Re: RARA-AVIS: Characteristics of noir

From: Al Guthrie ( allanguthrie@ukonline.co.uk)
Date: 11 Feb 2003


----- Original Message ----- From: "Robison Michael R CNIN" < Robison_M@crane.navy.mil>

> I've been thinking about noir. Oftentimes the origin of noir
> fiction is pegged in the early Thirties, pointing to works by
> James Cain, Paul Cain, Raoul Whitfield, and even Faulkner.
> Can you think of any noir characteristics that separate these
> works from earlier ones by Conrad, Dostoyevsky, Shakespeare,
> or even Greek tragedy?

To expand on Mario's point:

Here's an extract from "The Revenger's Tragedy" web site. www.revengerstragedy.com

"REVENGERS TRAGEDY is based on the classic play by Thomas Middleton.

It was first published, anonymously, in 1607, having been performed by Shakespeare's company, the King's Men. Middleton was one of Shakespeare's young collaborators: he also worked on MACBETH and MEASURE FOR MEASURE. In the 1650s, authorship of the play was ascribed to another playwright and poet, Cyril Tourneur. Modern critics view this as a mistake, and attribute the play to Middleton, who also wrote THE CHANGELING, WOMEN BEWARE WOMEN and A GAME AT CHESS.

REVENGERS TRAGEDY was long viewed as the product of a demented or diseased mind. In the nineteenth century, William Archer wrote in The Old Drama & The New: "I will only ask whether such monstrous melodrama as REVENGERS TRAGEDY, with its hideous sexuality and its raging lust for blood, can be said to belong to civilised literature at all? I say it is a product either of sheer barbarism, or of some pitiable psychopathic perversion."

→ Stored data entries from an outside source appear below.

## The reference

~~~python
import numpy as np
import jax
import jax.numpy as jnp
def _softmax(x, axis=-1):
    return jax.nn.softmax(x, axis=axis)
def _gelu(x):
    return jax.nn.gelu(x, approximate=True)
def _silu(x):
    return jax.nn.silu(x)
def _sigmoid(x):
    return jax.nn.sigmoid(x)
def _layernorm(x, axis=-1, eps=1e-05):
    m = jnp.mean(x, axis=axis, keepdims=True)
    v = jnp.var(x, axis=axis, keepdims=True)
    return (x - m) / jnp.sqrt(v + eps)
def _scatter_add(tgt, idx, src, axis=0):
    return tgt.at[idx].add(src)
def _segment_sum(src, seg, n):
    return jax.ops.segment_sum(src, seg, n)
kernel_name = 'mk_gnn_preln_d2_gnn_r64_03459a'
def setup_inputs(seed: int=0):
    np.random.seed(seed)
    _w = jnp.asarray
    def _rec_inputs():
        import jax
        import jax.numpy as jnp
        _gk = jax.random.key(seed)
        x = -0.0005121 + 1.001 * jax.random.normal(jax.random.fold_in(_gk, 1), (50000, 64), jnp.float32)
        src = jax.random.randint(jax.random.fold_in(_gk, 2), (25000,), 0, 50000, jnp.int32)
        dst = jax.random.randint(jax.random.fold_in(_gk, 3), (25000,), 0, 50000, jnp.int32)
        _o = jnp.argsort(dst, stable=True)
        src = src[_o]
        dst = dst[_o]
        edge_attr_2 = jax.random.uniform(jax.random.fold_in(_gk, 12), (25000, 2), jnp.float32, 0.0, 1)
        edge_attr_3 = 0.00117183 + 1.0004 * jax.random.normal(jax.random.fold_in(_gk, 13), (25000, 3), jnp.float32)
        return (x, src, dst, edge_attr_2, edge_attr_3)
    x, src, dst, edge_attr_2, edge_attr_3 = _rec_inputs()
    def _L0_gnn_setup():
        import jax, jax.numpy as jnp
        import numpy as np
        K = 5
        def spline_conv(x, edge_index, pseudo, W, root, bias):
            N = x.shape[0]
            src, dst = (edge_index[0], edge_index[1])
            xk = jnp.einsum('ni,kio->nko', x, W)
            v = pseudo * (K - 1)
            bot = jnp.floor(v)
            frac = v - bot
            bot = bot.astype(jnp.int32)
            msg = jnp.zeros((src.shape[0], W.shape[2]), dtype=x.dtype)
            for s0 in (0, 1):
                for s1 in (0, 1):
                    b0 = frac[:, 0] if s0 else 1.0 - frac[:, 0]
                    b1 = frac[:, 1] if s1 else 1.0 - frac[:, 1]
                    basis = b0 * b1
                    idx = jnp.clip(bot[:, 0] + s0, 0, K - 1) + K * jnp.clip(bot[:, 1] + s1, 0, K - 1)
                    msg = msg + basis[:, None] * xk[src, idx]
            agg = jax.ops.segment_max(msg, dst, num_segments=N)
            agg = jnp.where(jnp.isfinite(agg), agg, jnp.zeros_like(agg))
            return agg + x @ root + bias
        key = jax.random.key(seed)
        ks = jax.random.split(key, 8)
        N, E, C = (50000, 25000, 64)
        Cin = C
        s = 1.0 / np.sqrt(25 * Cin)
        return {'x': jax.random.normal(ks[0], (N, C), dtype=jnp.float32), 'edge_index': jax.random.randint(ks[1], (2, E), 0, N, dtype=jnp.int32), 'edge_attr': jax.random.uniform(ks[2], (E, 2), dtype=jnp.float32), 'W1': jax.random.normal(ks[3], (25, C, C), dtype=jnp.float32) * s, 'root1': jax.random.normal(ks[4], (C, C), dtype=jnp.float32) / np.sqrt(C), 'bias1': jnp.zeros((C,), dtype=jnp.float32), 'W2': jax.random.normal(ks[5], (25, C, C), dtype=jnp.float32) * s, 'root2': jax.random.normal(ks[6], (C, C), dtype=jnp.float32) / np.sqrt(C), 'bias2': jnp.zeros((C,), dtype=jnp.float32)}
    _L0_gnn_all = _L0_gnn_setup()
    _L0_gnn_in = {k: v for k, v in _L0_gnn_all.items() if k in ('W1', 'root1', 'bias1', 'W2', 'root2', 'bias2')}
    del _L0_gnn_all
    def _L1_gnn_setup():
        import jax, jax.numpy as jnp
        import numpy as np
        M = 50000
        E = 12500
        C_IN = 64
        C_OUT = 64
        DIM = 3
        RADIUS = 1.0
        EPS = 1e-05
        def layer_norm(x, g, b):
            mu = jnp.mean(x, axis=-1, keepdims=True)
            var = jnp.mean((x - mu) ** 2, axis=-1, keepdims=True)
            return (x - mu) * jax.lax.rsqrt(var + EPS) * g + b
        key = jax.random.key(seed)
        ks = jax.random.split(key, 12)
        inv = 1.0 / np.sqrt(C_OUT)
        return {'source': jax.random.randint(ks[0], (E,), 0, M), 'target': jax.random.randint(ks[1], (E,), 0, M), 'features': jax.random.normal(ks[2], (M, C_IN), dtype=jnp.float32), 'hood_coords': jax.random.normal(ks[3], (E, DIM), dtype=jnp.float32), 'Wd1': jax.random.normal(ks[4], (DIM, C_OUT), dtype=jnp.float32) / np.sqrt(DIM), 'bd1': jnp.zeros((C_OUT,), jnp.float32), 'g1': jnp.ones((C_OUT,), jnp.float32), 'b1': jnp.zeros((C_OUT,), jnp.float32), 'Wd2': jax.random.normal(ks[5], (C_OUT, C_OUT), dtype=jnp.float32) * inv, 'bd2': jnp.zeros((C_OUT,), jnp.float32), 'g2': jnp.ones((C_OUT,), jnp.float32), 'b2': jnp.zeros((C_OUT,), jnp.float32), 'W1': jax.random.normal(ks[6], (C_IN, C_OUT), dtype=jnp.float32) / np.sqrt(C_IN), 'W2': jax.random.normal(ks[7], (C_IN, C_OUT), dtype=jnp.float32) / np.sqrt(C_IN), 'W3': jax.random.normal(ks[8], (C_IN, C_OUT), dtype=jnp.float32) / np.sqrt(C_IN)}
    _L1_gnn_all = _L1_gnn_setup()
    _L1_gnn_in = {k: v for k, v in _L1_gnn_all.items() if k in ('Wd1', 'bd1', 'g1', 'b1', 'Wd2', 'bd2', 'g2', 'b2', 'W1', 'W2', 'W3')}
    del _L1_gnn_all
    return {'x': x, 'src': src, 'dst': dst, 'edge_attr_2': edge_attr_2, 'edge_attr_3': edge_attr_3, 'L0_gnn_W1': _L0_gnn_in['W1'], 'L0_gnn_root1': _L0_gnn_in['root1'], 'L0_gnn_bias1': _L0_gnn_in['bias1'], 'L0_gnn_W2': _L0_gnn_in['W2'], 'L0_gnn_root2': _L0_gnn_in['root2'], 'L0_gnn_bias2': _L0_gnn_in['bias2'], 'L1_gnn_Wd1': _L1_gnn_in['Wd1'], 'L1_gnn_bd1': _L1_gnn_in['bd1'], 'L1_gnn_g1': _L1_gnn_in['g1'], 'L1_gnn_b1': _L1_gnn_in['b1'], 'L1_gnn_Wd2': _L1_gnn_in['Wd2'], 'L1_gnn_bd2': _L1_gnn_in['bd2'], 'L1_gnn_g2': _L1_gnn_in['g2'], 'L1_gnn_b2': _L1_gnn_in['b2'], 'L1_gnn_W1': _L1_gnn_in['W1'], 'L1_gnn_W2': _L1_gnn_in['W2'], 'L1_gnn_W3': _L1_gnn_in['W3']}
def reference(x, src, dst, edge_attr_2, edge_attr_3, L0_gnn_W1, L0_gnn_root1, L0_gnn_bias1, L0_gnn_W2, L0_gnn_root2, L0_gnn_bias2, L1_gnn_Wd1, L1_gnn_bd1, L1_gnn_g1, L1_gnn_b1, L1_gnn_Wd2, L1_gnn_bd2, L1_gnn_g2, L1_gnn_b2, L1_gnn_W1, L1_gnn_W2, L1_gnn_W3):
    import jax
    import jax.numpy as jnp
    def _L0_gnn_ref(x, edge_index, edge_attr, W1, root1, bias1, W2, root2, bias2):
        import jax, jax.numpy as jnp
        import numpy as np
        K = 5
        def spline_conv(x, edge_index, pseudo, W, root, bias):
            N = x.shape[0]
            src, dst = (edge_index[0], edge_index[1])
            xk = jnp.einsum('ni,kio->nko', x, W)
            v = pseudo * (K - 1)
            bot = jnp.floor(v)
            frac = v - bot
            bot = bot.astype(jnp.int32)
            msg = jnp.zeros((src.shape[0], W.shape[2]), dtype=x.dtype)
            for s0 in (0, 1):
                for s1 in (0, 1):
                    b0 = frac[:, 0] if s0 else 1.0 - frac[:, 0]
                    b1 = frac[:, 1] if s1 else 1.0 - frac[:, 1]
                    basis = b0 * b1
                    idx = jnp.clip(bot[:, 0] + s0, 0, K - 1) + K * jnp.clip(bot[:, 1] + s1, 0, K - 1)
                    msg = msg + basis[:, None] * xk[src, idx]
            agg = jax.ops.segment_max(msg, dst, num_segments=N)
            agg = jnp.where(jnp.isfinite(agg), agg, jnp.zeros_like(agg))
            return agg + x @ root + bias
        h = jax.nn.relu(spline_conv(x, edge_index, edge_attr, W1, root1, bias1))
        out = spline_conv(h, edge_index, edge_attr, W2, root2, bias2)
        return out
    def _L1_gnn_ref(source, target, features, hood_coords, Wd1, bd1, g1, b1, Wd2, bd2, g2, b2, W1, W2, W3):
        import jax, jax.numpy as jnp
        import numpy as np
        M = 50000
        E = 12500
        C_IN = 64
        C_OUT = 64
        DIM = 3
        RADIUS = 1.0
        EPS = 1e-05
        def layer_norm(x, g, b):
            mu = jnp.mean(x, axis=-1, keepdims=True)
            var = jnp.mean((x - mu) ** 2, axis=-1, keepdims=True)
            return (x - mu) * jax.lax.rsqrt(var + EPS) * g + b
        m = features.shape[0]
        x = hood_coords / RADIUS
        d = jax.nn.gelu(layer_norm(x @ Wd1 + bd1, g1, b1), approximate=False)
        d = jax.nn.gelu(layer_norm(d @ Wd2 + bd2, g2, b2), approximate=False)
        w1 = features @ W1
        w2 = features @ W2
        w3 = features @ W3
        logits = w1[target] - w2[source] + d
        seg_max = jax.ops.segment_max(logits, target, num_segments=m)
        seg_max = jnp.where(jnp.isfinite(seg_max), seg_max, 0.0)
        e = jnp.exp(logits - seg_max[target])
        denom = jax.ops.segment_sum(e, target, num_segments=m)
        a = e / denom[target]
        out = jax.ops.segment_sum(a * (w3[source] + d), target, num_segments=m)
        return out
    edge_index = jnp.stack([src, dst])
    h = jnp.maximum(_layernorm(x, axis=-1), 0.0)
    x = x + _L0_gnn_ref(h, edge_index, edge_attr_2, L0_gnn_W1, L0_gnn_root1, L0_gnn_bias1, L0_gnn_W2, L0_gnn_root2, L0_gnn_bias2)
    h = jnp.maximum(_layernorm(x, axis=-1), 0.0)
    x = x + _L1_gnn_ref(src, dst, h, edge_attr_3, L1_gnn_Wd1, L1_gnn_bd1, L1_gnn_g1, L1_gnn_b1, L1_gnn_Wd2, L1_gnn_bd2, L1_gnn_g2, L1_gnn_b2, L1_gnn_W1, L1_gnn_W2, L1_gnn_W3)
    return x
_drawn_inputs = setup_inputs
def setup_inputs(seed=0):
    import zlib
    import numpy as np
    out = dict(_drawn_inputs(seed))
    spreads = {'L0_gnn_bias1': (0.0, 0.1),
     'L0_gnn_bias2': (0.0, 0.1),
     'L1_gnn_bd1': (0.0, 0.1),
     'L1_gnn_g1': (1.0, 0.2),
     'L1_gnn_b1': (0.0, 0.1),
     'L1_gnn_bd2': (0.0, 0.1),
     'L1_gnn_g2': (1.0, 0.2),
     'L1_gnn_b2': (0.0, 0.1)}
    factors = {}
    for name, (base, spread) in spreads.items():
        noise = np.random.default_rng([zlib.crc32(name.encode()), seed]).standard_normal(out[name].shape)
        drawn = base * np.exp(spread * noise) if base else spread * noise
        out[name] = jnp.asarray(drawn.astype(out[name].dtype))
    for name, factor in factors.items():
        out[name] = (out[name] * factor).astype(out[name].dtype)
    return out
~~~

This is how the story is described by Alex Cox, the director of the forthcoming film (my caps):
"the story is about that English class of TITLED GANGSTERS, the
'Aristocracy': with its intrigues, indiscretions, betrayals, lost fortunes, and sudden deaths."

And this is a description of Vindice, the play's main character (not a Jim Thompson psychopath):

"In love with the skull of his dead wife, infatuated with his sister, doing his best to make his mother prostitute her daughter, he has his share of problems," says Cox. "What makes him appealing is that he's so funny. He is a comedian -- a very dark comedian, who murders people in ironic ways."

Noir's just a label. One which no doubt will be applied to film, but, for obvious reasons, was never applied to the play. Noir's been around for a long time, in my opinion. Those Jacobean dramatists were a pretty dark bunch.